= Beginning of Section =
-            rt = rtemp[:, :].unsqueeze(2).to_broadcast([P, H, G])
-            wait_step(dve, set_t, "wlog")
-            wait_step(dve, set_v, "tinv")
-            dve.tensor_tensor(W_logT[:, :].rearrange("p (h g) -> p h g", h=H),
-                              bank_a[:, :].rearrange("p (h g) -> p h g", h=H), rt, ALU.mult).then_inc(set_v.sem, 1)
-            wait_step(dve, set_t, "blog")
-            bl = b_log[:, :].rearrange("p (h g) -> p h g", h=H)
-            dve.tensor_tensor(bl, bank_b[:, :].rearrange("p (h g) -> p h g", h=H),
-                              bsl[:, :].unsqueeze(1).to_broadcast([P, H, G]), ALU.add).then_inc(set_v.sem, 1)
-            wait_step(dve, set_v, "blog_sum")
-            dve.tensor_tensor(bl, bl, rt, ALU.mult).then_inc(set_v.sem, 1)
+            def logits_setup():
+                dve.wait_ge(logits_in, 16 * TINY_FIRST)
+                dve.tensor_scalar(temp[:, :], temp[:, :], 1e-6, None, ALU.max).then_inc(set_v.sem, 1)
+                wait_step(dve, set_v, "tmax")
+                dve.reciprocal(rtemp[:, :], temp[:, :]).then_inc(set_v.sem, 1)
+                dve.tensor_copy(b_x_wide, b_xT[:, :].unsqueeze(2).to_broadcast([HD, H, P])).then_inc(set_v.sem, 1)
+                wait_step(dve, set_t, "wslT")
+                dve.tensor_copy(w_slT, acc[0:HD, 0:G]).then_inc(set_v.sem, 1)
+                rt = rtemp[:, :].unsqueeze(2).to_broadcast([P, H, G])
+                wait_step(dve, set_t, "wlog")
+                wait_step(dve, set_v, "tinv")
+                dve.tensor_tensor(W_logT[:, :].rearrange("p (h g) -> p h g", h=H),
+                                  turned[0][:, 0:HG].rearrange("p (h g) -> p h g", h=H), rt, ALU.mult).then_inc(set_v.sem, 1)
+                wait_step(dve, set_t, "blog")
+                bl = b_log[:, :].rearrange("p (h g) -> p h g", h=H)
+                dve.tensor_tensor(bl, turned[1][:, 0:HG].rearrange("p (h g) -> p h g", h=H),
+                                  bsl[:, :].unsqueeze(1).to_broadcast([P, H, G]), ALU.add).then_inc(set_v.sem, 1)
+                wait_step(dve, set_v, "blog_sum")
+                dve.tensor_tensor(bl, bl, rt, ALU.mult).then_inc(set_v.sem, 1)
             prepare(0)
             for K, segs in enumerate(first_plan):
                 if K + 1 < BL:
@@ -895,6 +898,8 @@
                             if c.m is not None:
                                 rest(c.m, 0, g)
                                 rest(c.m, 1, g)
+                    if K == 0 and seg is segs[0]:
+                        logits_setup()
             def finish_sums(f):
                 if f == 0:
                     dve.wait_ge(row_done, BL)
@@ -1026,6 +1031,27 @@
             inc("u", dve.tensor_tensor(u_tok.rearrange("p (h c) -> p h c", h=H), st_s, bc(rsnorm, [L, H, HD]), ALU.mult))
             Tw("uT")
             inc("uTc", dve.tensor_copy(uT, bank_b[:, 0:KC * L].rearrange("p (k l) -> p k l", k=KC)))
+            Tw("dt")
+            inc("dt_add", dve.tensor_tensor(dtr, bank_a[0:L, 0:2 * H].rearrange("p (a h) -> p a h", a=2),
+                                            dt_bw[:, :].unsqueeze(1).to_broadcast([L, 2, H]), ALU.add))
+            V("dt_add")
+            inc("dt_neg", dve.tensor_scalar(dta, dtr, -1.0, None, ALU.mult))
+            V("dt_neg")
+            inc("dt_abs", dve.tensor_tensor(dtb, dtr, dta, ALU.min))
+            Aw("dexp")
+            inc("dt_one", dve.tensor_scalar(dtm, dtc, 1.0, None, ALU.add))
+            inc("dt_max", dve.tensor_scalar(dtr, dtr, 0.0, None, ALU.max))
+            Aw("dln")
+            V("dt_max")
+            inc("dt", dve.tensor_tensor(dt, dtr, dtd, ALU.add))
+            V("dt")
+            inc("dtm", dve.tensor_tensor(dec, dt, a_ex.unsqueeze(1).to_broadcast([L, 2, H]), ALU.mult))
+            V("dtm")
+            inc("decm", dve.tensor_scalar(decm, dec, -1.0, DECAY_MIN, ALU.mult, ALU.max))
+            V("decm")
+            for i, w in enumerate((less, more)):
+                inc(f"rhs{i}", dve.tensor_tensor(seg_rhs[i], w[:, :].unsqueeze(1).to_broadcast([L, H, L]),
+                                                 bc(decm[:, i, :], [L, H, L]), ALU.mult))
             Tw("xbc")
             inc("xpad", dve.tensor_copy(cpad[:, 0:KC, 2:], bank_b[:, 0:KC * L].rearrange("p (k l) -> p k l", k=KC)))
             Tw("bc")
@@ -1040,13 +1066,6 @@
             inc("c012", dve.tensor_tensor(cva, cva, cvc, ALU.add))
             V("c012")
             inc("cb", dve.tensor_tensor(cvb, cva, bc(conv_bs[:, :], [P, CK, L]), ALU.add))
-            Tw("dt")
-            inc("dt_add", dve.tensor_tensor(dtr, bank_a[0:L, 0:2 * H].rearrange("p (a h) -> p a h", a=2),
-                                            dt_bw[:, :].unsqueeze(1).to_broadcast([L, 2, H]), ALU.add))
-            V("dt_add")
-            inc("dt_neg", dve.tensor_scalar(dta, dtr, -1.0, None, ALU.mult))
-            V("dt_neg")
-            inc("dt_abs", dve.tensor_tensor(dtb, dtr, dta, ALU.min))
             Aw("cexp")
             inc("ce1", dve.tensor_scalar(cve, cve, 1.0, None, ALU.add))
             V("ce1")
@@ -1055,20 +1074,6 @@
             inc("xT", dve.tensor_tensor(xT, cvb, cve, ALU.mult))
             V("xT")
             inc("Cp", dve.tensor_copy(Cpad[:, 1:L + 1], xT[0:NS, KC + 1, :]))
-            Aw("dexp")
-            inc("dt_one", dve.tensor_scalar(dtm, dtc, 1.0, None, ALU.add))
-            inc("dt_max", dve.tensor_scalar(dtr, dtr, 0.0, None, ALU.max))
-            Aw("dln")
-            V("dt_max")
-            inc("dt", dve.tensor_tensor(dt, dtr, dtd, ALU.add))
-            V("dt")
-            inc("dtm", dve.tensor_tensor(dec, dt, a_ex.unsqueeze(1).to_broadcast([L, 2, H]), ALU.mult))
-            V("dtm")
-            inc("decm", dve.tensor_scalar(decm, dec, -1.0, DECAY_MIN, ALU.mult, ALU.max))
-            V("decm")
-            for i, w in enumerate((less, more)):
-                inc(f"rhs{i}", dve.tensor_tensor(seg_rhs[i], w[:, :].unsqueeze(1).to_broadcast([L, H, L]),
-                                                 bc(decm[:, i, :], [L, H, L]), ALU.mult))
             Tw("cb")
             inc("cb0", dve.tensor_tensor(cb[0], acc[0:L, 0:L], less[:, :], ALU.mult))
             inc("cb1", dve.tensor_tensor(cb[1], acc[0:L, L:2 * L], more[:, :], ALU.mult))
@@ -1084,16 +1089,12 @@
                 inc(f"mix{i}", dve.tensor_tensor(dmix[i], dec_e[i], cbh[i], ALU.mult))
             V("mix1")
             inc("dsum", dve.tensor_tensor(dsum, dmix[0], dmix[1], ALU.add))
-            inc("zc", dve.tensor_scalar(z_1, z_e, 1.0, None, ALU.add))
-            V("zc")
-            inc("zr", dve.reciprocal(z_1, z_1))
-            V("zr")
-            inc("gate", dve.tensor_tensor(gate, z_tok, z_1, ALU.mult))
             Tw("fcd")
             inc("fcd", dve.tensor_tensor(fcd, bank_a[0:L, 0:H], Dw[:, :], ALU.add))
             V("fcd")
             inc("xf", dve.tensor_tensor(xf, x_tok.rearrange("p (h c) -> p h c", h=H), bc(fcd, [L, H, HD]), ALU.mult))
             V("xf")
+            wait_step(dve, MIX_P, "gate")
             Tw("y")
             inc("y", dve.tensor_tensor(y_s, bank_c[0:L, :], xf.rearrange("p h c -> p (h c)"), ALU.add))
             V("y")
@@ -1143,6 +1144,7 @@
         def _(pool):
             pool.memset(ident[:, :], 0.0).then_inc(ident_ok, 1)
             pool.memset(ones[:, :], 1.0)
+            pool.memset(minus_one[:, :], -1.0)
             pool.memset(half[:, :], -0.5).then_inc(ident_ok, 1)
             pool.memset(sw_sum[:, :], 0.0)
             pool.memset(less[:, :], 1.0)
= End of Section =
→ **WHAT IS BEING ASKED**
Please state how many lines in the entries above include the string "more", and write only that number.

→ **OUTPUT**
3